Instructions for the task: Needed from the data below: every line from the one with "- The way to" up to and including the one with "us with them.", repeated exactly and with nothing else.

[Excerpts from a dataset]
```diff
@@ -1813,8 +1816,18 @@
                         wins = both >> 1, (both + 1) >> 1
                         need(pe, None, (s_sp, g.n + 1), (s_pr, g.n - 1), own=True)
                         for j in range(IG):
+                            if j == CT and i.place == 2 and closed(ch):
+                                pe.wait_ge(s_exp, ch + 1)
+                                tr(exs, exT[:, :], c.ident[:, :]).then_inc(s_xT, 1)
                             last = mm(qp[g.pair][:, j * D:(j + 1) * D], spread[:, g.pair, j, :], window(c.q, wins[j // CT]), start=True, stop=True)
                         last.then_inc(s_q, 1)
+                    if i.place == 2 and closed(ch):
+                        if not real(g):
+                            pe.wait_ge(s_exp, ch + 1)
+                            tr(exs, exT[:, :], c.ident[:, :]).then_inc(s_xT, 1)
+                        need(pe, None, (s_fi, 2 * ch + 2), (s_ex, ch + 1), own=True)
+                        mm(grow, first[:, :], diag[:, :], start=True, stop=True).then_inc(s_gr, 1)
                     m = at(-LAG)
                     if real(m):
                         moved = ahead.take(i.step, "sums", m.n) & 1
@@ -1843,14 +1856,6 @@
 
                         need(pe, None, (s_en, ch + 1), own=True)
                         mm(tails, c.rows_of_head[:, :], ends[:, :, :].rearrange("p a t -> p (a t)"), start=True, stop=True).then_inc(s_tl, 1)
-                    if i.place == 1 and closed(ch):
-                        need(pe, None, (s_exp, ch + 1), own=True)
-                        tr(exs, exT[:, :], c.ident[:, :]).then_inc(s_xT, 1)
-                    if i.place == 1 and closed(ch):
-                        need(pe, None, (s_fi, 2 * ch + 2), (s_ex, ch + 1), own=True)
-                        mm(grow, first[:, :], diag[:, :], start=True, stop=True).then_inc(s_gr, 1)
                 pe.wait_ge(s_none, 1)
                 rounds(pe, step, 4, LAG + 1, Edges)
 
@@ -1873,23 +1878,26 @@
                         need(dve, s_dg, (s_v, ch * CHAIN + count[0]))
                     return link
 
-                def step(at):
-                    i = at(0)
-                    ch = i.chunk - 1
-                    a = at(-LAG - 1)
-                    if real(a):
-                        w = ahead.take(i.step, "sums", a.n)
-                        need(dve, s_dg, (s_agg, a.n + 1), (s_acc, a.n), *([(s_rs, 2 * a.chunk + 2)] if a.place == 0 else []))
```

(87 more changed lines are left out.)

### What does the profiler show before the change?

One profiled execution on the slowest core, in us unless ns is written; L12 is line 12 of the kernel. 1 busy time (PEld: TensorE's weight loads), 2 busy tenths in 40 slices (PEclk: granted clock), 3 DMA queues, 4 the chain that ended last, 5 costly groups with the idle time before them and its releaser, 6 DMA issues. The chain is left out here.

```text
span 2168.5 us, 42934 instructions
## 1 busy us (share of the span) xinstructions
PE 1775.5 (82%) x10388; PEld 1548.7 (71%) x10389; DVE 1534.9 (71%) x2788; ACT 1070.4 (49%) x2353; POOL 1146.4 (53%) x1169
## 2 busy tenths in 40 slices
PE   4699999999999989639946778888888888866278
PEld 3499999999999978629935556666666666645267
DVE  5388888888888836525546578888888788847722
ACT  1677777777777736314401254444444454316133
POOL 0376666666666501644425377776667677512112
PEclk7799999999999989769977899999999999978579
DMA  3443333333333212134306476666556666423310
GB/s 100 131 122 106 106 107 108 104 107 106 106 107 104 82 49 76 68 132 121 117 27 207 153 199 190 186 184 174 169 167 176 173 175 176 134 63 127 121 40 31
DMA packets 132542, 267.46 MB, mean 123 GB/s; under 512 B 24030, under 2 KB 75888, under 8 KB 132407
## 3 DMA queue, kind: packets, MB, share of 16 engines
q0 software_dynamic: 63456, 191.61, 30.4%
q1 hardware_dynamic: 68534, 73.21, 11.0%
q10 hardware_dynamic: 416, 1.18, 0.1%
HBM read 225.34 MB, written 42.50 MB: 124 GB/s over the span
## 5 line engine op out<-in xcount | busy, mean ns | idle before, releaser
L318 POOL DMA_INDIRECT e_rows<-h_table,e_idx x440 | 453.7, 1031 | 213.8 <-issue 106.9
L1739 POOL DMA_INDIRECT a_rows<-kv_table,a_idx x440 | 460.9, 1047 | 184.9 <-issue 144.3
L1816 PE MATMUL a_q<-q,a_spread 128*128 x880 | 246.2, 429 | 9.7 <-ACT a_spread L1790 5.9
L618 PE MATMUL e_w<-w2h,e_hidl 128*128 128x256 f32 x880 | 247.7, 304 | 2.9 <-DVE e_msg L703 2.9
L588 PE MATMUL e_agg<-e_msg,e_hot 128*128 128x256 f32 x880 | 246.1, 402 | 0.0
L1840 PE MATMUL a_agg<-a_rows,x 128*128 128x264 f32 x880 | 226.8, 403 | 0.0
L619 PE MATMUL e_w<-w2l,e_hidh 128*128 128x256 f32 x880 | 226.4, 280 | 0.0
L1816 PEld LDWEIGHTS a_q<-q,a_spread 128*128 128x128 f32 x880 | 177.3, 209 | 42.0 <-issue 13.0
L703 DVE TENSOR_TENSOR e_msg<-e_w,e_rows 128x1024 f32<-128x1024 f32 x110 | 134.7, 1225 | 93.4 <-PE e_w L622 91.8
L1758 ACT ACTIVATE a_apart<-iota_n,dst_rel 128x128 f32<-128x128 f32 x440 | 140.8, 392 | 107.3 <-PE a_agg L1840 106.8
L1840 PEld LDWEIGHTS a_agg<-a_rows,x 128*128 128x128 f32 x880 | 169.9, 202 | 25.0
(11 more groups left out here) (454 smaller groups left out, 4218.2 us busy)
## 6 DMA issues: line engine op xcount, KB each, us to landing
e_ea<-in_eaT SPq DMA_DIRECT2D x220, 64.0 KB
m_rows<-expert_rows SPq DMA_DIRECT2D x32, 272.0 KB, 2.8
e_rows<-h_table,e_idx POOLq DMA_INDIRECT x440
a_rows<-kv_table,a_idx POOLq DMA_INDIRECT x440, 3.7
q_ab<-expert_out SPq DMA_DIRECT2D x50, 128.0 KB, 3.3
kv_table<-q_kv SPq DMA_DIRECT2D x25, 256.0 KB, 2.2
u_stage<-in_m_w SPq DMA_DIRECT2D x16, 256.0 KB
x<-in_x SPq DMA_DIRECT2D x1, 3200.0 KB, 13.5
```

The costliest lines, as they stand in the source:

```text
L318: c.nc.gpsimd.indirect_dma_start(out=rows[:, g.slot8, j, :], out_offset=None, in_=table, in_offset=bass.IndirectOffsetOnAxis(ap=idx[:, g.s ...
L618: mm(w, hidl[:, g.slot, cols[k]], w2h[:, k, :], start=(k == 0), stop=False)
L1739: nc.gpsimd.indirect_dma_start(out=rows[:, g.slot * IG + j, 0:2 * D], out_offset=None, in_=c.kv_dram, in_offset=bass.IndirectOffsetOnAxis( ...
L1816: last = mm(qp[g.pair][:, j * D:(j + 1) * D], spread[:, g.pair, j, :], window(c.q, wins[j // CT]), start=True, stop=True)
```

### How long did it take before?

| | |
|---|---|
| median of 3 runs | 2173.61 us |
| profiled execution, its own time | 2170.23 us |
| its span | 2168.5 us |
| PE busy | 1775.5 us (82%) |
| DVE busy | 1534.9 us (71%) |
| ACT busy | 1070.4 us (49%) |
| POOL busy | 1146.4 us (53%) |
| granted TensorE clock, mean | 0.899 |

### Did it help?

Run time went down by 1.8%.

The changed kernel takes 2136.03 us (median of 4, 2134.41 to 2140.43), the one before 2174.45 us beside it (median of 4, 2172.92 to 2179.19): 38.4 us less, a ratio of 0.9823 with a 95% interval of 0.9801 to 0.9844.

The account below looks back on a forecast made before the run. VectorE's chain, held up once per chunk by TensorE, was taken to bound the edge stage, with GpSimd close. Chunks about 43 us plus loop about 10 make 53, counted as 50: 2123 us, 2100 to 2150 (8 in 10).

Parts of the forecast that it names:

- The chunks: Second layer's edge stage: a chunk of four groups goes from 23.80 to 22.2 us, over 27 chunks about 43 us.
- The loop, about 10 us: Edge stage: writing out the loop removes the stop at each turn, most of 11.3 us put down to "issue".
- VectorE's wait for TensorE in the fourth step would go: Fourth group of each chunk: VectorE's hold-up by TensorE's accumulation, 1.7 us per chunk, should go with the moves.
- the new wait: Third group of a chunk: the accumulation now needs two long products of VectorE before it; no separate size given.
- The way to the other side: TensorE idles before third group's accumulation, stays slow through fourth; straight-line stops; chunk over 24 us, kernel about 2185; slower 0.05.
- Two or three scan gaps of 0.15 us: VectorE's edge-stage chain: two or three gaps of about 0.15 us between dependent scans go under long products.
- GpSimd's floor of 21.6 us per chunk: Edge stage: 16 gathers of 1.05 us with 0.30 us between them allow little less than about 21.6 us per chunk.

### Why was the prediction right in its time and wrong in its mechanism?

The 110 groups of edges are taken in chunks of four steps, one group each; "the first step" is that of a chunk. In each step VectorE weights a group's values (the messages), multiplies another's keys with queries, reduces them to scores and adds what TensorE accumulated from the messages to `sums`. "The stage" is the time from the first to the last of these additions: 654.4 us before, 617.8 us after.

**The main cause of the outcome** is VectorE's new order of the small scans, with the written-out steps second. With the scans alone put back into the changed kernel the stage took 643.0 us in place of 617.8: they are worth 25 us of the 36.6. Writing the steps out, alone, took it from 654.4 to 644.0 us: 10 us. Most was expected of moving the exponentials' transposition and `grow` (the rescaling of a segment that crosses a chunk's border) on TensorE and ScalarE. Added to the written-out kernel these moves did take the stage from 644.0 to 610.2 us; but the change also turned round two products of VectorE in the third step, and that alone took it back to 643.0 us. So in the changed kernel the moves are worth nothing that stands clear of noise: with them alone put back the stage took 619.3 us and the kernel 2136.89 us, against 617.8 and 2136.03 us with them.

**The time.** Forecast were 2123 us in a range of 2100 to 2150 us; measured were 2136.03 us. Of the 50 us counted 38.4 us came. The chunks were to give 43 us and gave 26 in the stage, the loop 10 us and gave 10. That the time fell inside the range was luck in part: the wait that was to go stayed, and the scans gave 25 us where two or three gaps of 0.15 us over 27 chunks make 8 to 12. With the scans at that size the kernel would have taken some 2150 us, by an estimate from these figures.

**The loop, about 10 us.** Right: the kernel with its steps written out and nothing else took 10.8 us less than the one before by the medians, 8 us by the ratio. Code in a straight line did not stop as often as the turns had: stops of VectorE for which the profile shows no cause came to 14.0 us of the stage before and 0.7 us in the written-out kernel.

Exercise answer:
- The way to the other side: TensorE idles before third group's accumulation, stays slow through fourth; straight-line stops; chunk over 24 us, kernel about 2185; slower 0.05.
- Two or three scan gaps of 0.15 us: VectorE's edge-stage chain: two or three gaps of about 0.15 us between dependent scans go under long products.
- GpSimd's floor of 21.6 us per chunk: Edge stage: 16 gathers of 1.05 us with 0.30 us between them allow little less than about 21.6 us per chunk.

### Why was the prediction right in its time and wrong in its mechanism?

The 110 groups of edges are taken in chunks of four steps, one group each; "the first step" is that of a chunk. In each step VectorE weights a group's values (the messages), multiplies another's keys with queries, reduces them to scores and adds what TensorE accumulated from the messages to `sums`. "The stage" is the time from the first to the last of these additions: 654.4 us before, 617.8 us after.

**The main cause of the outcome** is VectorE's new order of the small scans, with the written-out steps second. With the scans alone put back into the changed kernel the stage took 643.0 us in place of 617.8: they are worth 25 us of the 36.6. Writing the steps out, alone, took it from 654.4 to 644.0 us: 10 us. Most was expected of moving the exponentials' transposition and `grow` (the rescaling of a segment that crosses a chunk's border) on TensorE and ScalarE. Added to the written-out kernel these moves did take the stage from 644.0 to 610.2 us; but the change also turned round two products of VectorE in the third step, and that alone took it back to 643.0 us. So in the changed kernel the moves are worth nothing that stands clear of noise: with them alone put back the stage took 619.3 us and the kernel 2136.89 us, against 617.8 and 2136.03 us with them.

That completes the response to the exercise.